Abstract:
Objective To investigate the predictive value of combined monitoring of infliximab (IFX) trough concentration, anti-infliximab antibody (ATI) levels, and fecal calprotectin (FC) for the disease activity of Crohn’s disease (CD).
Methods A total of 80 CD patients admitted to The Second Affiliated Hospital of Zhejiang Chinese Medical University from January 2022 to December 2024 were enrolled. According to the Crohn’s disease activity index (CDAI) scores, the patients were divided into a remission group (
n = 57) and an active group (
n = 23). Clinical data, IFX trough concentration, ATI levels, and FC were compared between the two groups. Pearson correlation analysis was used to explore the correlations of IFX trough concentration, ATI levels, and FC with CDAI scores. Binary Logistic regression analysis was performed to identify independent influencing factors for disease activity in CD patients. Receiver operating characteristic (ROC) curve analysis was applied to evaluate the predictive value of individual and combined monitoring of each indicator for CD activity.
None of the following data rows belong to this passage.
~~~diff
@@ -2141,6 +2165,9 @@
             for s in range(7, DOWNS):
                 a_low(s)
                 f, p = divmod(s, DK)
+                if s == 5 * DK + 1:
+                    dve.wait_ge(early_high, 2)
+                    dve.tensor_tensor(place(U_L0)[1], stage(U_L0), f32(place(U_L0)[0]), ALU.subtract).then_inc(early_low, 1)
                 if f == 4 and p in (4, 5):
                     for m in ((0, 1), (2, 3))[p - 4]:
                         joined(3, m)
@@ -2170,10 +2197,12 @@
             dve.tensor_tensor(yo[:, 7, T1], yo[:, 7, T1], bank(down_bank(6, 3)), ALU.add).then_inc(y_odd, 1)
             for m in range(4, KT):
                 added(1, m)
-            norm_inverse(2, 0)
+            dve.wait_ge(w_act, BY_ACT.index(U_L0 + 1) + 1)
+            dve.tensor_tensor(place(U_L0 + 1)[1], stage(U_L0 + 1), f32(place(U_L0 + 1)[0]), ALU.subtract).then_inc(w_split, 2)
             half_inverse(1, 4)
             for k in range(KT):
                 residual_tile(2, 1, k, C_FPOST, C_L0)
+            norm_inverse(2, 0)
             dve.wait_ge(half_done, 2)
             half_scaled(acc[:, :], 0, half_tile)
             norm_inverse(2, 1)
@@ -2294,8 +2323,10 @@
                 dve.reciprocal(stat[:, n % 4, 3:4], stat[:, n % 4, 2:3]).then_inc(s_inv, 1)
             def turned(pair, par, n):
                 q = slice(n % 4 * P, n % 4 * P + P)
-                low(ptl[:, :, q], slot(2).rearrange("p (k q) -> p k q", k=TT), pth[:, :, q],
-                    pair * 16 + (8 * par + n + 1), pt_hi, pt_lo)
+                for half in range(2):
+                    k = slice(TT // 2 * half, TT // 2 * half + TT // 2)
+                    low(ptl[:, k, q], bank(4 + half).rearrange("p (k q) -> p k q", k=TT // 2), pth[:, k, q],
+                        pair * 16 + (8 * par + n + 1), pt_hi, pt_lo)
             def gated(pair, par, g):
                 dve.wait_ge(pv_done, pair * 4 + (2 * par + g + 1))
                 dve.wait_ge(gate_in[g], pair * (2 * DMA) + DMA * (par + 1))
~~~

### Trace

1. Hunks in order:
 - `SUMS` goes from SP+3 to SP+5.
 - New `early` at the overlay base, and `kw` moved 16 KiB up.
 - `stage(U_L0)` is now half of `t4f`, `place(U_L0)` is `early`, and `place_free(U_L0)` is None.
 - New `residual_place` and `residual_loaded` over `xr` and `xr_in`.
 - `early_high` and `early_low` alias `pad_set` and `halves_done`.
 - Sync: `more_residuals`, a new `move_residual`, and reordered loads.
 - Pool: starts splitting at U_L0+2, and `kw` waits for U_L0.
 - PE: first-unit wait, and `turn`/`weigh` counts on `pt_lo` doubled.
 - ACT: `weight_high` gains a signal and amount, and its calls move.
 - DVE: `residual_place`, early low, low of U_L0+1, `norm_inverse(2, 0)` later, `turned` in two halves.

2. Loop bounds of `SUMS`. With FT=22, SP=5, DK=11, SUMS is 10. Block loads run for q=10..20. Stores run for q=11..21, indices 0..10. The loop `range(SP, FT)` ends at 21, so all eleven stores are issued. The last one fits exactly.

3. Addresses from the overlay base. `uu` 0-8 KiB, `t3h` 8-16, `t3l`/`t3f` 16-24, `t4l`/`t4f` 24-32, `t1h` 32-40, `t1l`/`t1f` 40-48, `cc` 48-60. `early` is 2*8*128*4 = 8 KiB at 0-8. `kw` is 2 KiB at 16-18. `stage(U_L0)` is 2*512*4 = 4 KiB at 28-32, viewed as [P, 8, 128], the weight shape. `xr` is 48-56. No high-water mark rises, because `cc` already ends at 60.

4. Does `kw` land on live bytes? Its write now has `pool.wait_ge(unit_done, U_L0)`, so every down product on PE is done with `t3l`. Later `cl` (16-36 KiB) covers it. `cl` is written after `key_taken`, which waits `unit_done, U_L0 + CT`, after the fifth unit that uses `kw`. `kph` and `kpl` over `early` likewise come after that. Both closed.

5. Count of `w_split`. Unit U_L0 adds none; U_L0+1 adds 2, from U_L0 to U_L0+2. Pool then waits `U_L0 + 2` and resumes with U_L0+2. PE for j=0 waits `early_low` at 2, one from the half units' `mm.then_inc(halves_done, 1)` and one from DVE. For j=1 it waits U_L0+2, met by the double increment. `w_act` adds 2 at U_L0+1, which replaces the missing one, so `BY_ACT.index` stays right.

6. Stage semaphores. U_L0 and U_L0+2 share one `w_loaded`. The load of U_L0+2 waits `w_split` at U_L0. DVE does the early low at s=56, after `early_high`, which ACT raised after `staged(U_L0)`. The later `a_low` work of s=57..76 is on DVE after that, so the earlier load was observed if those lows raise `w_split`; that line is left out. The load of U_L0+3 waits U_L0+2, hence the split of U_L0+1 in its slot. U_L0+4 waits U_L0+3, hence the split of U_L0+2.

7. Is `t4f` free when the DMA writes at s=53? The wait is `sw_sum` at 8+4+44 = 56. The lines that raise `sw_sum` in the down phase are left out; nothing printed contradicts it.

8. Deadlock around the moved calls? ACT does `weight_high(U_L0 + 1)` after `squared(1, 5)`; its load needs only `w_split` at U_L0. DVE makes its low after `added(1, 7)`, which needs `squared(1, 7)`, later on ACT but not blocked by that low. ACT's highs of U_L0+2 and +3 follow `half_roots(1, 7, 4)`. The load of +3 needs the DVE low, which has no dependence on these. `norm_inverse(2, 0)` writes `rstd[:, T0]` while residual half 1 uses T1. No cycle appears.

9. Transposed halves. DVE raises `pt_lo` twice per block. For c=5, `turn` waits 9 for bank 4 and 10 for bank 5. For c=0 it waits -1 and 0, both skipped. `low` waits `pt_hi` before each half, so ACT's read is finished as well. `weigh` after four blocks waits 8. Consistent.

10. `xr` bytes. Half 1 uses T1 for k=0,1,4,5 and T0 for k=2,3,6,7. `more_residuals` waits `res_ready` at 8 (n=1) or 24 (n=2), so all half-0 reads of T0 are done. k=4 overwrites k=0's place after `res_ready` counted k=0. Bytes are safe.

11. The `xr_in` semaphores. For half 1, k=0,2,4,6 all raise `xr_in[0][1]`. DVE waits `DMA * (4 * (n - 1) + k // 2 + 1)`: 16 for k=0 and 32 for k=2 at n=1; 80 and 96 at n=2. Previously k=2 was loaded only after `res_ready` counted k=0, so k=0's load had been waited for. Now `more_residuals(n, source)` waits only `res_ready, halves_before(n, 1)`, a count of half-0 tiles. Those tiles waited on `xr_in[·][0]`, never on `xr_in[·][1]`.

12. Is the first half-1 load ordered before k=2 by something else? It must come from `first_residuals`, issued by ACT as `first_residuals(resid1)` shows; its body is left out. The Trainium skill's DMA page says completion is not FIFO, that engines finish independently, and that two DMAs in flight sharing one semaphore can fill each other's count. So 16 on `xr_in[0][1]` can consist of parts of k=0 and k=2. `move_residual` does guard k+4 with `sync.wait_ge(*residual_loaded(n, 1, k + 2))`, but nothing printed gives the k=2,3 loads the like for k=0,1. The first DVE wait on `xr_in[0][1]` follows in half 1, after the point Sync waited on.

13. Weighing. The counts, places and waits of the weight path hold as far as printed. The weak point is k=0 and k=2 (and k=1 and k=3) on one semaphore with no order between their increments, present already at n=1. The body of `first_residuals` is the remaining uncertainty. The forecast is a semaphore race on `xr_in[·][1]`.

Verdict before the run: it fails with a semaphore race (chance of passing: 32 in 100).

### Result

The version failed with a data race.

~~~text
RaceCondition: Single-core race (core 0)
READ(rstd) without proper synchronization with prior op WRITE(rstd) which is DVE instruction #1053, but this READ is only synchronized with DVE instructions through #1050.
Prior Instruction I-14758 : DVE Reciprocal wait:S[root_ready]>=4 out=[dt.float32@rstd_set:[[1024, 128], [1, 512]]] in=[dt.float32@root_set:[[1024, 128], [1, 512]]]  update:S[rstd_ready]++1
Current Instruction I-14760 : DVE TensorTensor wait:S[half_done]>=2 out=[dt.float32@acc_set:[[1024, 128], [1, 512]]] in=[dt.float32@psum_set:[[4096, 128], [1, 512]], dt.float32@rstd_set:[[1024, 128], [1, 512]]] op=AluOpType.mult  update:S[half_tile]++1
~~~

Results The erythrocyte sedimentation rate (ESR) and C-reactive protein (CRP) levels in the active group were significantly higher than those in the remission group (all
P < 0.05). IFX trough concentration in the active group was significantly lower than that in the remission group, while the ATI levels and FC were significantly higher (all
P < 0.05). Pearson correlation analysis showed that IFX trough concentration was negatively correlated with CDAI scores (
P < 0.05), and both ATI levels and FC were positively correlated with CDAI scores (all
P < 0.05). Binary Logistic regression analysis indicated that IFX trough concentration, ATI levels, and FC were independent influencing factors for disease activity in CD patients (all
P < 0.05). ROC curve analysis revealed that the areas under the curve (AUC) for predicting CD activity by individual monitoring of IFX trough concentration, ATI levels, FC, and their combined monitoring were 0.784, 0.791, 0.808, and 0.976, respectively.
Conclusion IFX trough concentration, ATI levels, and FC are closely associated with disease activity in CD patients. Combined monitoring of these three parameters can significantly improve the predictive efficacy for CD activity.